REQUIRED WORK
If a line of the data below holds the word "about", list it.

** RECORDS SHOWN follows **

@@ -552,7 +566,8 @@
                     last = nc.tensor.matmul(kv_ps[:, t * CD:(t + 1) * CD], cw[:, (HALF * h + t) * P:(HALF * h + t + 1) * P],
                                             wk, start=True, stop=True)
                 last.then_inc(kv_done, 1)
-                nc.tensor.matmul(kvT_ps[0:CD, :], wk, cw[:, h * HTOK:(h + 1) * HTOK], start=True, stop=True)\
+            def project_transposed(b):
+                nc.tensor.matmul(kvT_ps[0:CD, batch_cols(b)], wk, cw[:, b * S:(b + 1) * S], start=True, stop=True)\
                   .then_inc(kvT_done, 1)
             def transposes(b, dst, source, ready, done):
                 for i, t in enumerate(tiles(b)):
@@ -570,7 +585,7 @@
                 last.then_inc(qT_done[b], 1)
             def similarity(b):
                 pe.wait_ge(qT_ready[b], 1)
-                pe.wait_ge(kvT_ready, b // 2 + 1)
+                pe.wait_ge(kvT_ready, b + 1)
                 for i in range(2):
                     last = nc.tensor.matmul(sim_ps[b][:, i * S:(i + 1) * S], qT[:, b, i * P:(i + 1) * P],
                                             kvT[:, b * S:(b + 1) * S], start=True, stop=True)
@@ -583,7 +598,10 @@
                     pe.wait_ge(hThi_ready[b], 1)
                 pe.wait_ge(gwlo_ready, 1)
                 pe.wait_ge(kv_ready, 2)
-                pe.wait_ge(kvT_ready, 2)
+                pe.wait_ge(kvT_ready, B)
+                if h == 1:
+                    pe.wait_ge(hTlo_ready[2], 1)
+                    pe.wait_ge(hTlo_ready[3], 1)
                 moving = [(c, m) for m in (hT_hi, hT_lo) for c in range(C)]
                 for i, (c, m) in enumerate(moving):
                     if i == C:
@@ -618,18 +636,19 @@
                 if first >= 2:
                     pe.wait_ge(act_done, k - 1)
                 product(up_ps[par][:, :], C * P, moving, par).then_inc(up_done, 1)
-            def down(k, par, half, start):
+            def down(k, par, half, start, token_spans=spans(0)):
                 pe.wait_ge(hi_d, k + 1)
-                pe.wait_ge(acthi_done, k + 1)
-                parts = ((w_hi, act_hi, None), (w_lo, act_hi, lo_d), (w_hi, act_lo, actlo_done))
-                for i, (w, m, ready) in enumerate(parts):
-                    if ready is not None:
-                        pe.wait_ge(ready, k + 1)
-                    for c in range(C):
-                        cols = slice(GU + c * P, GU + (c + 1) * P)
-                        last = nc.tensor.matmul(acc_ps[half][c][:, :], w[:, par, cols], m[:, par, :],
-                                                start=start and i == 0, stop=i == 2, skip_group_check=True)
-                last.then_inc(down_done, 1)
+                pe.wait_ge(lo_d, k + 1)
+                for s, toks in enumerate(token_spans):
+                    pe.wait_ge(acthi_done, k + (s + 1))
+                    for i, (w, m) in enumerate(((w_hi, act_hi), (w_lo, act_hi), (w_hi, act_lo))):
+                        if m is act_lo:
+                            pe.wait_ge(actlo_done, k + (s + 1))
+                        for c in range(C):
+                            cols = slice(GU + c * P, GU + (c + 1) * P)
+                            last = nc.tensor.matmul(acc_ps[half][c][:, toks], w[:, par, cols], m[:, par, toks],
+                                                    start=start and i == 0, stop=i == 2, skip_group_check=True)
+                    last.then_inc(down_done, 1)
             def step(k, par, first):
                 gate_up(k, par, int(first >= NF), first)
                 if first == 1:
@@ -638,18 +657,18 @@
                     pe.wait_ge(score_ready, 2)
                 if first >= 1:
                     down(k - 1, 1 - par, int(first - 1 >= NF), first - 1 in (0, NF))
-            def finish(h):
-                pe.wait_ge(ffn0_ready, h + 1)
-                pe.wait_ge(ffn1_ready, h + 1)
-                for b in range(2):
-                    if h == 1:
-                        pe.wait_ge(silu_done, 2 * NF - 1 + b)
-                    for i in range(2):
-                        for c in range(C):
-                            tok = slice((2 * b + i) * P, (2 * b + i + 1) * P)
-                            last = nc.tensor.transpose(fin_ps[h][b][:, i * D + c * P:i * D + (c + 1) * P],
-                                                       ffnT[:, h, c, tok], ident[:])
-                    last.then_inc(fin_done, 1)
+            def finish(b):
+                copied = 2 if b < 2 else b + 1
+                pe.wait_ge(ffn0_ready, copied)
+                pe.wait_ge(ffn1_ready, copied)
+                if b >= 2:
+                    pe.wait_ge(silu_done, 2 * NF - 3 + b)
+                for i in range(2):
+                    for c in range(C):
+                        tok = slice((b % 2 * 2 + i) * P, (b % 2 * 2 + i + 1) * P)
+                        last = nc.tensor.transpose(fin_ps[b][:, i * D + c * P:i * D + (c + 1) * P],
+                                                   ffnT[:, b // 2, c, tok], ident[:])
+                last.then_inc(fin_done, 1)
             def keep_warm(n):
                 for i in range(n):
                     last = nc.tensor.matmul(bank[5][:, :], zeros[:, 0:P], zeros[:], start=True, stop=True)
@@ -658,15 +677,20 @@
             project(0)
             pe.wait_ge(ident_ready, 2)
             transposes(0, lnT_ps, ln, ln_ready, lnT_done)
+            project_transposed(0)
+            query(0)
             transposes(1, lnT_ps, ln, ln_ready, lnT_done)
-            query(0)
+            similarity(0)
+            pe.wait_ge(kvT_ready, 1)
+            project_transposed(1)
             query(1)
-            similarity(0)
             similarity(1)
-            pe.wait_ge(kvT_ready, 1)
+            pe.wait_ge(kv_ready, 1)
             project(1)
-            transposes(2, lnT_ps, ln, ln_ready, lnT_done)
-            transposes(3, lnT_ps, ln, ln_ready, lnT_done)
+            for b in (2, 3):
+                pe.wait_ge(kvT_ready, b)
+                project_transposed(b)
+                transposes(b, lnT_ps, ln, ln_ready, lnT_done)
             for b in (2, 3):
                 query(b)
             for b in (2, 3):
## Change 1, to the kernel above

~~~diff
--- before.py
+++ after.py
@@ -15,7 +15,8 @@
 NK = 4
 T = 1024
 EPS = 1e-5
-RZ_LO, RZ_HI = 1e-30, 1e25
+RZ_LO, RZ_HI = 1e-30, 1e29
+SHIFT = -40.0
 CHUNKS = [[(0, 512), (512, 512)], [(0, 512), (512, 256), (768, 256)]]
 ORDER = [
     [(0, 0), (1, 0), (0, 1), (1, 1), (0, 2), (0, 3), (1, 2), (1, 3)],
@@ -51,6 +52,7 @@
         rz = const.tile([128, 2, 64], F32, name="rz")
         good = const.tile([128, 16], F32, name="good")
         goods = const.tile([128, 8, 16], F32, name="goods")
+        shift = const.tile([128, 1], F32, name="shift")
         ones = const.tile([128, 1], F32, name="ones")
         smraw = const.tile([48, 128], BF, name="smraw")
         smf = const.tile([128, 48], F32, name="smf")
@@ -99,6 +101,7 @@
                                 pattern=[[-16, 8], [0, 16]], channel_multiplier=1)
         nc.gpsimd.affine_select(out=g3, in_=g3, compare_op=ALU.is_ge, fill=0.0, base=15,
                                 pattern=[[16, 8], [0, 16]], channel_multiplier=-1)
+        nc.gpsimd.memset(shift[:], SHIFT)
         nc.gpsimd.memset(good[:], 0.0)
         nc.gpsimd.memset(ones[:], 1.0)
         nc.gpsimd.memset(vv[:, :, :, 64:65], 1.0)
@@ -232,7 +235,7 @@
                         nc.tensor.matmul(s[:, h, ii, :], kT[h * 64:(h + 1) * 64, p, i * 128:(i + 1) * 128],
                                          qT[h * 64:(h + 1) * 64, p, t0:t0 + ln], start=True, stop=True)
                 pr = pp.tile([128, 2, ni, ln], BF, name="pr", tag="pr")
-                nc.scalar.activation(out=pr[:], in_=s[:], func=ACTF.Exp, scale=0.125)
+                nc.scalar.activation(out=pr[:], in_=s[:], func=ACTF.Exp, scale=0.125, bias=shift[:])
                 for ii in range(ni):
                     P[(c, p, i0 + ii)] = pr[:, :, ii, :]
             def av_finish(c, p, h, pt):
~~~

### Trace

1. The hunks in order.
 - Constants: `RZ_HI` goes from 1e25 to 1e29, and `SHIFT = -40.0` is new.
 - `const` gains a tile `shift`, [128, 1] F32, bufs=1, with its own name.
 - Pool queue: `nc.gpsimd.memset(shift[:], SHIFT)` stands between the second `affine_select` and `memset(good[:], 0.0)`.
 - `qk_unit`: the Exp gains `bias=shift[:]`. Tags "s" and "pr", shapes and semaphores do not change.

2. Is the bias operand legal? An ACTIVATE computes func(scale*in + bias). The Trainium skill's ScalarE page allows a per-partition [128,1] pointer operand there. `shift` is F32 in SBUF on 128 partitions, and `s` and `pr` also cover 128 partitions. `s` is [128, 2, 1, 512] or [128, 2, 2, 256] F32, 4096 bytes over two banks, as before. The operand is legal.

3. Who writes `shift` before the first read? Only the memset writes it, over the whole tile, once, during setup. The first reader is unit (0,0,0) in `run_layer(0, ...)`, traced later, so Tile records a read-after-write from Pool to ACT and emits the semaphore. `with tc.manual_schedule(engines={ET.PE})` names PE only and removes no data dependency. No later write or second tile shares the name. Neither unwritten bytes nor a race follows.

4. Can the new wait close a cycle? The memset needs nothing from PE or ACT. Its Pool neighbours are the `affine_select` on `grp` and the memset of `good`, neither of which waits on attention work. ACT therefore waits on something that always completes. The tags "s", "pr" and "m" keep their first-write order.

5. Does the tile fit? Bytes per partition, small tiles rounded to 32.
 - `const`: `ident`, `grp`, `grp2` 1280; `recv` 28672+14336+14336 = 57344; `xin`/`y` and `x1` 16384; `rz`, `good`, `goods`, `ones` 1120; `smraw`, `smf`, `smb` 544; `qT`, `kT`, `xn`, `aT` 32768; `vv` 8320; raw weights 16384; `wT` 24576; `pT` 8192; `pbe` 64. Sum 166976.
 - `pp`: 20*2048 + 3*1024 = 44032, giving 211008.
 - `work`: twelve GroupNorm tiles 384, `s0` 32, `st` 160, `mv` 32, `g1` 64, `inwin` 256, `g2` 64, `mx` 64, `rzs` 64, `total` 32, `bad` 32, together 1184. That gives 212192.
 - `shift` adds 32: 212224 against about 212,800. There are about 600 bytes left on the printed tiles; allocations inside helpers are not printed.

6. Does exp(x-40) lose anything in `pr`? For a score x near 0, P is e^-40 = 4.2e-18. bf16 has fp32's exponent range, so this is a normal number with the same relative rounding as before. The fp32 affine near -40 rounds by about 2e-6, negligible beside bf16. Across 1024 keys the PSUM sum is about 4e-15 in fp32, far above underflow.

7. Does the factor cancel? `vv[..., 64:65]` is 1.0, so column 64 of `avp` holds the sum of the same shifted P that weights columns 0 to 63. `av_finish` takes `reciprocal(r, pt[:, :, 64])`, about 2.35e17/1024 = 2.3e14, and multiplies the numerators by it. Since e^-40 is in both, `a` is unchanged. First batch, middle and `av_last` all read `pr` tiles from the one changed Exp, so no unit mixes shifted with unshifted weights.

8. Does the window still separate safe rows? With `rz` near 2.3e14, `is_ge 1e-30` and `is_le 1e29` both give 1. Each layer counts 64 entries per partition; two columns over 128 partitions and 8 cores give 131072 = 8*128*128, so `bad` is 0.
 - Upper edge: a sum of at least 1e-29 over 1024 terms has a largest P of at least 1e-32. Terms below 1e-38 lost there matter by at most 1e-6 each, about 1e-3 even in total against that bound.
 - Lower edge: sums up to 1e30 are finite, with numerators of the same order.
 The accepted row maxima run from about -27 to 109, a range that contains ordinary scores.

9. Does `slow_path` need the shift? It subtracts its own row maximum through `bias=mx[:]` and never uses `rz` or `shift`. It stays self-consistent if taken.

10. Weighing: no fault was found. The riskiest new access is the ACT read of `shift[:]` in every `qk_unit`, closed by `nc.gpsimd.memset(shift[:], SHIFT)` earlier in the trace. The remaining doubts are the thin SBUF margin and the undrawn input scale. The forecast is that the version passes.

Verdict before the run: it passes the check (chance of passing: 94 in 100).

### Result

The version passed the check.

** End of RECORDS SHOWN **

WRITTEN ANSWER
 - `shift` adds 32: 212224 against about 212,800. There are about 600 bytes left on the printed tiles; allocations inside helpers are not printed.
6. Does exp(x-40) lose anything in `pr`? For a score x near 0, P is e^-40 = 4.2e-18. bf16 has fp32's exponent range, so this is a normal number with the same relative rounding as before. The fp32 affine near -40 rounds by about 2e-6, negligible beside bf16. Across 1024 keys the PSUM sum is about 4e-15 in fp32, far above underflow.
7. Does the factor cancel? `vv[..., 64:65]` is 1.0, so column 64 of `avp` holds the sum of the same shifted P that weights columns 0 to 63. `av_finish` takes `reciprocal(r, pt[:, :, 64])`, about 2.35e17/1024 = 2.3e14, and multiplies the numerators by it. Since e^-40 is in both, `a` is unchanged. First batch, middle and `av_last` all read `pr` tiles from the one changed Exp, so no unit mixes shifted with unshifted weights.
 - Upper edge: a sum of at least 1e-29 over 1024 terms has a largest P of at least 1e-32. Terms below 1e-38 lost there matter by at most 1e-6 each, about 1e-3 even in total against that bound.
 The accepted row maxima run from about -27 to 109, a range that contains ordinary scores.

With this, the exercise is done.